First, Delia fumed. Then, she plotted. Because if she let herself, she might be tempted to relive the moment where he'd jerked her against the hard wall of his body, furious.
Lost.

He was angry, but it was the thing under all that anger she had trouble ignoring or fearing. It wasn't the kind of anger that had permeated her life, the kind of anger she knew to be wary of. Underneath all that sizzling fury was a sense of futility she recognized—futility she knew so well it might as well be the coat she was wearing.

She'd wanted to simply rest her head on his chest and comfort them both. It irritated her to no end, because sentimentality and understanding was not something she could afford.

She threw open his closet, determined to make her presence noticed. He wanted to hide her away, well…

You
need
to hide away, you moron.

She ignored that voice in her head. She was so tired of being careful and reasonable. There had been a few years of her teenage life where she'd thrown careful and reasonable away, tired of nothing going right, but that had ended the night Caleb's fist had connected with her father's face. Repeatedly.

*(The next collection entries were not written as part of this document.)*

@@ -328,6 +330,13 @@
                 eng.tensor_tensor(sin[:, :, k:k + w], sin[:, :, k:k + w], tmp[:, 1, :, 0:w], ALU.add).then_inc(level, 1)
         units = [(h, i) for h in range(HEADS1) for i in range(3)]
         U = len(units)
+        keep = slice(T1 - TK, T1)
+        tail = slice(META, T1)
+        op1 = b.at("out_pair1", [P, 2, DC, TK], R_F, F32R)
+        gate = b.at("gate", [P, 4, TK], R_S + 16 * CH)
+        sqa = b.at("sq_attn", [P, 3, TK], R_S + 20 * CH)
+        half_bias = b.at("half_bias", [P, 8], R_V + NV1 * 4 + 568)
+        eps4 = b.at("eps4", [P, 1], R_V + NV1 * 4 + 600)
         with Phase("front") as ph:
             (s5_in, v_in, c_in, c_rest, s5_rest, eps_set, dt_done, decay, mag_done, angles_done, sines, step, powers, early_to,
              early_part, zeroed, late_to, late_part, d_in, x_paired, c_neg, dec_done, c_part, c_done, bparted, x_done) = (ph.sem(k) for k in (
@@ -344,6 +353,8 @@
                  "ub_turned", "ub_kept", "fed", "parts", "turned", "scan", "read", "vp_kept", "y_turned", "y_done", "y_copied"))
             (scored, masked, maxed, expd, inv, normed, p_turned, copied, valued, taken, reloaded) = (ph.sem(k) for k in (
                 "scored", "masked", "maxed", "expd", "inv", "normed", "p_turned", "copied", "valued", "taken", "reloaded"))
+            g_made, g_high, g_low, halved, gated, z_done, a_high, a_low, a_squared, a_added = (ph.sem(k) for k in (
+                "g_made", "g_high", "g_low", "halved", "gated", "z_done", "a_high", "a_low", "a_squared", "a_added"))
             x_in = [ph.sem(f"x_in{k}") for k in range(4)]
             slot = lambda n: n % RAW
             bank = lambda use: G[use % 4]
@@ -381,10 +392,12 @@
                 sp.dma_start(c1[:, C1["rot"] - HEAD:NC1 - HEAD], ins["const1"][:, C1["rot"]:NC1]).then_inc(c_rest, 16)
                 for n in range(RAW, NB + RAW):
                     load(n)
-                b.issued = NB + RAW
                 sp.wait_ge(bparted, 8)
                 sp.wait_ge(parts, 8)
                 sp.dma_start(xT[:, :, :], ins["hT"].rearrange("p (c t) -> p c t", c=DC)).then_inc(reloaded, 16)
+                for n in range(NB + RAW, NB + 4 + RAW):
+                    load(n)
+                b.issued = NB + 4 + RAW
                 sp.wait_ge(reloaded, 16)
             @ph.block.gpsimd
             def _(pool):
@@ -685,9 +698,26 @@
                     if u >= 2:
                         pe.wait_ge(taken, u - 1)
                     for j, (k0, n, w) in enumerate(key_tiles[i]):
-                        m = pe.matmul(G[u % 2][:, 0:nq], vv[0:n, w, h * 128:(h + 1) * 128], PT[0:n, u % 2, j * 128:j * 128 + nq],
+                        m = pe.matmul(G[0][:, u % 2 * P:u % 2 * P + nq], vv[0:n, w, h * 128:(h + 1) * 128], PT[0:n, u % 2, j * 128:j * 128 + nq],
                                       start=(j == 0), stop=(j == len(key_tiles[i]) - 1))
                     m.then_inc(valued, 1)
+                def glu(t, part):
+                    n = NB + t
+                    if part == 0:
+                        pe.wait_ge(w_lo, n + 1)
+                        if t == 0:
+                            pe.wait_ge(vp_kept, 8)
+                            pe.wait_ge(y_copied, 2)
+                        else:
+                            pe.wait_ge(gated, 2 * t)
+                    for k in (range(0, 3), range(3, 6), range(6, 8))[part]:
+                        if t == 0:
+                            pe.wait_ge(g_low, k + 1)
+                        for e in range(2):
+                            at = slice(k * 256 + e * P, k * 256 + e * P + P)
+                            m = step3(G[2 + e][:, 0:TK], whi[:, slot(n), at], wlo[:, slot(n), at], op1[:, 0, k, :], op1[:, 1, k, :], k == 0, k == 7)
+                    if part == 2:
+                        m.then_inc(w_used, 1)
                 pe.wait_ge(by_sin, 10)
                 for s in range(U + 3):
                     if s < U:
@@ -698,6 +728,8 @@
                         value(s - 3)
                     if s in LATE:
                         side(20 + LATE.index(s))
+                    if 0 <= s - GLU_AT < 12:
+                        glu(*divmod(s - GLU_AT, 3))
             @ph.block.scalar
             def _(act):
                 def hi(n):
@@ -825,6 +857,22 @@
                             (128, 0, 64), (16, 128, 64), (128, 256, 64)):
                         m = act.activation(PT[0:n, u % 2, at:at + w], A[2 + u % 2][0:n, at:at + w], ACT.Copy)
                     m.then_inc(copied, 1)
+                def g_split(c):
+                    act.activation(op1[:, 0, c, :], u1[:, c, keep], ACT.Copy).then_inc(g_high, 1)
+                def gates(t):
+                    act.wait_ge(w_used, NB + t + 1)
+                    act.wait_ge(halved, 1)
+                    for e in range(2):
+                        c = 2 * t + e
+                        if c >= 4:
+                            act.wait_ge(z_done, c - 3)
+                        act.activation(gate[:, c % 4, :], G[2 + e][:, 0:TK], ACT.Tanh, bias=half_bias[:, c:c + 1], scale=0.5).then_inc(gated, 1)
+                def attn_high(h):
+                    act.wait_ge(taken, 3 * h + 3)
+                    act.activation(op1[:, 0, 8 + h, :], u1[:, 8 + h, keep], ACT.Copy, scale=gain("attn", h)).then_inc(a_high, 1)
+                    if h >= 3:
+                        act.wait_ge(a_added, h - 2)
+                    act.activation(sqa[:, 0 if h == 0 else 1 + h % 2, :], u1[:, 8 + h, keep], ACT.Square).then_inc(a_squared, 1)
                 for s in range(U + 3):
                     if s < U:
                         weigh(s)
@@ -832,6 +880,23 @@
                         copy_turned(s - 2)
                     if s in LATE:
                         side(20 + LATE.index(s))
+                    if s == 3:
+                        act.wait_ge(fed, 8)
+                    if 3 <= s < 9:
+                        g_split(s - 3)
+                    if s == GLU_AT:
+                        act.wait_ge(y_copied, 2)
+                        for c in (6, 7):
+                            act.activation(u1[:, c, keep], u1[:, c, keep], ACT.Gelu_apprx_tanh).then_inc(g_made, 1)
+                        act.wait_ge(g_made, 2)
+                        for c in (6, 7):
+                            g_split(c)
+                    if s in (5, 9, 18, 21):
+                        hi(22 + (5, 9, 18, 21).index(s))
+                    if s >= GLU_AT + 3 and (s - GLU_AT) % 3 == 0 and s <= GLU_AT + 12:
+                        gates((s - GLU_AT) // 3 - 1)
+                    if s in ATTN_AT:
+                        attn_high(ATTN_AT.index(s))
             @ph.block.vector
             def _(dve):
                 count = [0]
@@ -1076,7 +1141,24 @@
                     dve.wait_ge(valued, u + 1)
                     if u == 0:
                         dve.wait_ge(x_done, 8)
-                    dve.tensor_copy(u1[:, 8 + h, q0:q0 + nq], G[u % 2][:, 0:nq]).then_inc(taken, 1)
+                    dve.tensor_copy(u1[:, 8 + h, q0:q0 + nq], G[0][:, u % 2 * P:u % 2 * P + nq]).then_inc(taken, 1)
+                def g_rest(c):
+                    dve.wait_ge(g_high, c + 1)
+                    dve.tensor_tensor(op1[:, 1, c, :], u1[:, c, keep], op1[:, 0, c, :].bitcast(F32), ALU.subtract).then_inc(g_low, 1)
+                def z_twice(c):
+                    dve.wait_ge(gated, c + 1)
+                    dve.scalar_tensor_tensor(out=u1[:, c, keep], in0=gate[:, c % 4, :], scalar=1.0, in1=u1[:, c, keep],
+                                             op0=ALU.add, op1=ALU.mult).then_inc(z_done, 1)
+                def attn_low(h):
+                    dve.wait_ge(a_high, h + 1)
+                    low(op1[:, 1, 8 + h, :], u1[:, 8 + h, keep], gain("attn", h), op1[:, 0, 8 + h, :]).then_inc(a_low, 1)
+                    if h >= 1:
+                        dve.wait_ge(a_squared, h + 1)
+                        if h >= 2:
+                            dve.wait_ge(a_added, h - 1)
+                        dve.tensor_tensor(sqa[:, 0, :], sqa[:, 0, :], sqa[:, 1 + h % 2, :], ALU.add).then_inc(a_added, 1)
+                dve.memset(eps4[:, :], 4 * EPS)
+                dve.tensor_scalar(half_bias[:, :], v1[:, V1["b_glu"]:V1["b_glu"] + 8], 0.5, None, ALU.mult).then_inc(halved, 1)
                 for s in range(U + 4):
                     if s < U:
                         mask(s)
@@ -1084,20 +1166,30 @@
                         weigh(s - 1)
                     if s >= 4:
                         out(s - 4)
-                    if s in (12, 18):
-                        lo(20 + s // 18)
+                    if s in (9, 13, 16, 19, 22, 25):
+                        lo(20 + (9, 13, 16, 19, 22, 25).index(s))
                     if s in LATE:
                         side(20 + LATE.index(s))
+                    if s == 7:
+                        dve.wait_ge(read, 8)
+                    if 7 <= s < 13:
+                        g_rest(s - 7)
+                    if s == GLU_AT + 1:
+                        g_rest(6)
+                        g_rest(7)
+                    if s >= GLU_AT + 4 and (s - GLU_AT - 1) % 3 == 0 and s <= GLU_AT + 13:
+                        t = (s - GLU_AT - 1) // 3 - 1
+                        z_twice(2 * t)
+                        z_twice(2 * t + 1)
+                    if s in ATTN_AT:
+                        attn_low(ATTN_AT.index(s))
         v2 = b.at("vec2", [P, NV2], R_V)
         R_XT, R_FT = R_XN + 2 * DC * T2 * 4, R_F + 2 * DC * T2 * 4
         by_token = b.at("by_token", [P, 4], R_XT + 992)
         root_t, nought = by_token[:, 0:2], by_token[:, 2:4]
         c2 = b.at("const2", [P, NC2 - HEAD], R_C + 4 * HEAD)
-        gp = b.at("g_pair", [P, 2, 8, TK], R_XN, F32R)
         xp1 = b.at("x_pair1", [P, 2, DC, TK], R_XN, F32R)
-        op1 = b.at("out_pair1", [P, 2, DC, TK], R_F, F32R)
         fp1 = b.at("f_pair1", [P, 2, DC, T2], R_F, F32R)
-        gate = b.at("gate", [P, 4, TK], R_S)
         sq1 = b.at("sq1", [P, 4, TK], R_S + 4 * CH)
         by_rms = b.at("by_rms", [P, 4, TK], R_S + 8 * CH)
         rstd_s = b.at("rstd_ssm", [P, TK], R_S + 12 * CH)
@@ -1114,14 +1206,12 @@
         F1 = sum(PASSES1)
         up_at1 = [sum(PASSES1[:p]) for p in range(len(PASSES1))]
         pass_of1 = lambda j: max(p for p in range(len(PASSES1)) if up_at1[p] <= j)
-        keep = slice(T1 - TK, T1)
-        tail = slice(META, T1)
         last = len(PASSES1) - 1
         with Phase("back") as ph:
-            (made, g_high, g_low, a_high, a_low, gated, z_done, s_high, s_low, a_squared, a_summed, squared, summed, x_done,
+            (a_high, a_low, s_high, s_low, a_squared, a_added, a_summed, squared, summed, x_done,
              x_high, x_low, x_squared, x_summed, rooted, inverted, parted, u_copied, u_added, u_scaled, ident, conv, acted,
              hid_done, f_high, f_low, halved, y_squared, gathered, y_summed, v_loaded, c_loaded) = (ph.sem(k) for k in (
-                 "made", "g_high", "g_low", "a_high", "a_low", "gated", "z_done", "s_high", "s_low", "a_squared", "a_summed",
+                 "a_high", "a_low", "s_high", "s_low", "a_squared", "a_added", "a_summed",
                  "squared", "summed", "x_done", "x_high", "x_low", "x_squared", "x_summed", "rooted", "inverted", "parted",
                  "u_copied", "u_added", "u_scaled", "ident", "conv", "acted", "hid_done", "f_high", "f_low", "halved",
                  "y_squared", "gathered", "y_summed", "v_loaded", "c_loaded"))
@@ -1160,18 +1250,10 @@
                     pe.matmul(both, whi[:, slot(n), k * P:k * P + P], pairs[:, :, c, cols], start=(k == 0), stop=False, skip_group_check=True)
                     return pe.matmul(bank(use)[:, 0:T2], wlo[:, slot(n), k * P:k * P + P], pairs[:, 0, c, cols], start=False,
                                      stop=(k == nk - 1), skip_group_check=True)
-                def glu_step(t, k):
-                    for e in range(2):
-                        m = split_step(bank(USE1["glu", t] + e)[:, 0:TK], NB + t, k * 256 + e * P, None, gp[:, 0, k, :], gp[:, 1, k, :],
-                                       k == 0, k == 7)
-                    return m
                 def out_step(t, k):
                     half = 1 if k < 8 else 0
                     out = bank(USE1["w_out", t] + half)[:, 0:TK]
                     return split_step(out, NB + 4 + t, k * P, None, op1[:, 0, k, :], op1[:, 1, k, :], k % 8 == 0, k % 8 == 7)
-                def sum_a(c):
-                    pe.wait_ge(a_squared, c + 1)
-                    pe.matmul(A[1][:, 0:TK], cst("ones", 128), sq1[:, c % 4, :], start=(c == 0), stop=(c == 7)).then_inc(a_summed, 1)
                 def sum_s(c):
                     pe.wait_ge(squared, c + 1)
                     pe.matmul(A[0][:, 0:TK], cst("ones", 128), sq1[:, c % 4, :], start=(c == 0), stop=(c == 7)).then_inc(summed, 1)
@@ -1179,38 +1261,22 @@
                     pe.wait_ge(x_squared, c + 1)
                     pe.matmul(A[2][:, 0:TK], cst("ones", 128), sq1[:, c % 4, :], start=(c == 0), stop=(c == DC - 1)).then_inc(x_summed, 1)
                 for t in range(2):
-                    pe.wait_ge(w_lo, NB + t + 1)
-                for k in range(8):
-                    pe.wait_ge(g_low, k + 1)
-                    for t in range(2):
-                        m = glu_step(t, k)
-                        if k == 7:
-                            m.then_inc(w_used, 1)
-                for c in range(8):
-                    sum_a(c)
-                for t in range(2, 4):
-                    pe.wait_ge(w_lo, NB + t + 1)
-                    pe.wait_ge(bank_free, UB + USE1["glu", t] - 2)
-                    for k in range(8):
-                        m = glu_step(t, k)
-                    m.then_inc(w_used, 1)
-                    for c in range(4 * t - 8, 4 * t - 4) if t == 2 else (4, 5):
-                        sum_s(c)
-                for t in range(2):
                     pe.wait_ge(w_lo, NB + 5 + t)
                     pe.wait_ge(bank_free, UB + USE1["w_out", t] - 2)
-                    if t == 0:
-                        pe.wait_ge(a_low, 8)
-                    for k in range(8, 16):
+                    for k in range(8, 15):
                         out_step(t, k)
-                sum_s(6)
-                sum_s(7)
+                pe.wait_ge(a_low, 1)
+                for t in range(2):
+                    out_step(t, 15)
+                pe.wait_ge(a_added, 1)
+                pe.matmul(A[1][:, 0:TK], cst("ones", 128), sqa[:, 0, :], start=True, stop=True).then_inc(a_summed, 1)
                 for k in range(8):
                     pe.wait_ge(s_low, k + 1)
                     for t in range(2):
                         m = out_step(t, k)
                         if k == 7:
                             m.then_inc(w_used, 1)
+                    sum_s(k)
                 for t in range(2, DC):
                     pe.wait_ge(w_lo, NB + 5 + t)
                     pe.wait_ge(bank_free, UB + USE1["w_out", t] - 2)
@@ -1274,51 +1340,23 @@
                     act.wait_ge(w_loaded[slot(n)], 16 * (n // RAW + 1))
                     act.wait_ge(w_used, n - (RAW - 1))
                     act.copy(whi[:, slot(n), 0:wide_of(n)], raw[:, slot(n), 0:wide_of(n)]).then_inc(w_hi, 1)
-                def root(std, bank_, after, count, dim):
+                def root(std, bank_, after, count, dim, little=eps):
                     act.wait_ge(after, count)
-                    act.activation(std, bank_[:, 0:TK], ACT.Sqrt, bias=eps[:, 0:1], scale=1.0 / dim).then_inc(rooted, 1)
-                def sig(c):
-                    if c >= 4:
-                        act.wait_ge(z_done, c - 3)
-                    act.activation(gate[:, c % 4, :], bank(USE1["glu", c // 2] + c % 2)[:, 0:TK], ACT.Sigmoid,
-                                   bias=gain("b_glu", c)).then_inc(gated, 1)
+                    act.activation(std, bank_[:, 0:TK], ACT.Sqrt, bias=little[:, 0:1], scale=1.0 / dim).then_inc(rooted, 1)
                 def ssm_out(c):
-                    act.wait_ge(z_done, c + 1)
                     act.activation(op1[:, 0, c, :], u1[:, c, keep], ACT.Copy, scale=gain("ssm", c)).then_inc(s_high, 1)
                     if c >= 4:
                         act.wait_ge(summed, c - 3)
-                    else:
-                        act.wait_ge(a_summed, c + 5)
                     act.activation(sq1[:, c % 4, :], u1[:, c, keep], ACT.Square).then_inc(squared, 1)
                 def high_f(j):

She wanted to travel back before that moment, when she could afford to revel in restlessness for a few harmless minutes. So she rifled through Caleb's clothes, though it was so messy in there, with jeans and T-shirts and boots thrown this way and that. She wasn't even sure they were all clean clothes, though there were plenty presumably dirty on the floor outside the closet. There was no way he'd be able to tell she'd done anything.

On a frustrated grunt, she flung away from the closet. But no knickknacks graced Caleb's room. Not a family picture, not an old heirloom. Just clothes and ranch clutter.

It struck her as sad and undermined the anger she was trying to hold on to. Even Eddie, the bastard, had had some old baseball posters gracing his bedroom walls. It wasn't the height of sentimentality, but it spoke to a man who knew he belonged where he was. Who had a mark to make.

Or maybe she was reading too much into Caleb simply because she wanted to feel like she understood something. Though Lord knew if she had the choice, she wouldn't choose Caleb of all people to understand.

She'd probably choose herself.

She heard a door slam and an engine start. She glanced out the little diamond window: a man driving a truck, the brown swing of a ponytail in the passenger seat. Delia thought it was probably Caleb's sister. Something about her profile poked at Delia though. She seemed so utterly familiar, and Delia couldn't think of the last time she'd seen Mel Shaw.

“I want an explanation.”

Delia stilled, fighting the instinct to whirl toward his voice and hold her arms up in defense. She'd learned long ago stillness was as much of a defense against attack as bracing for a blow.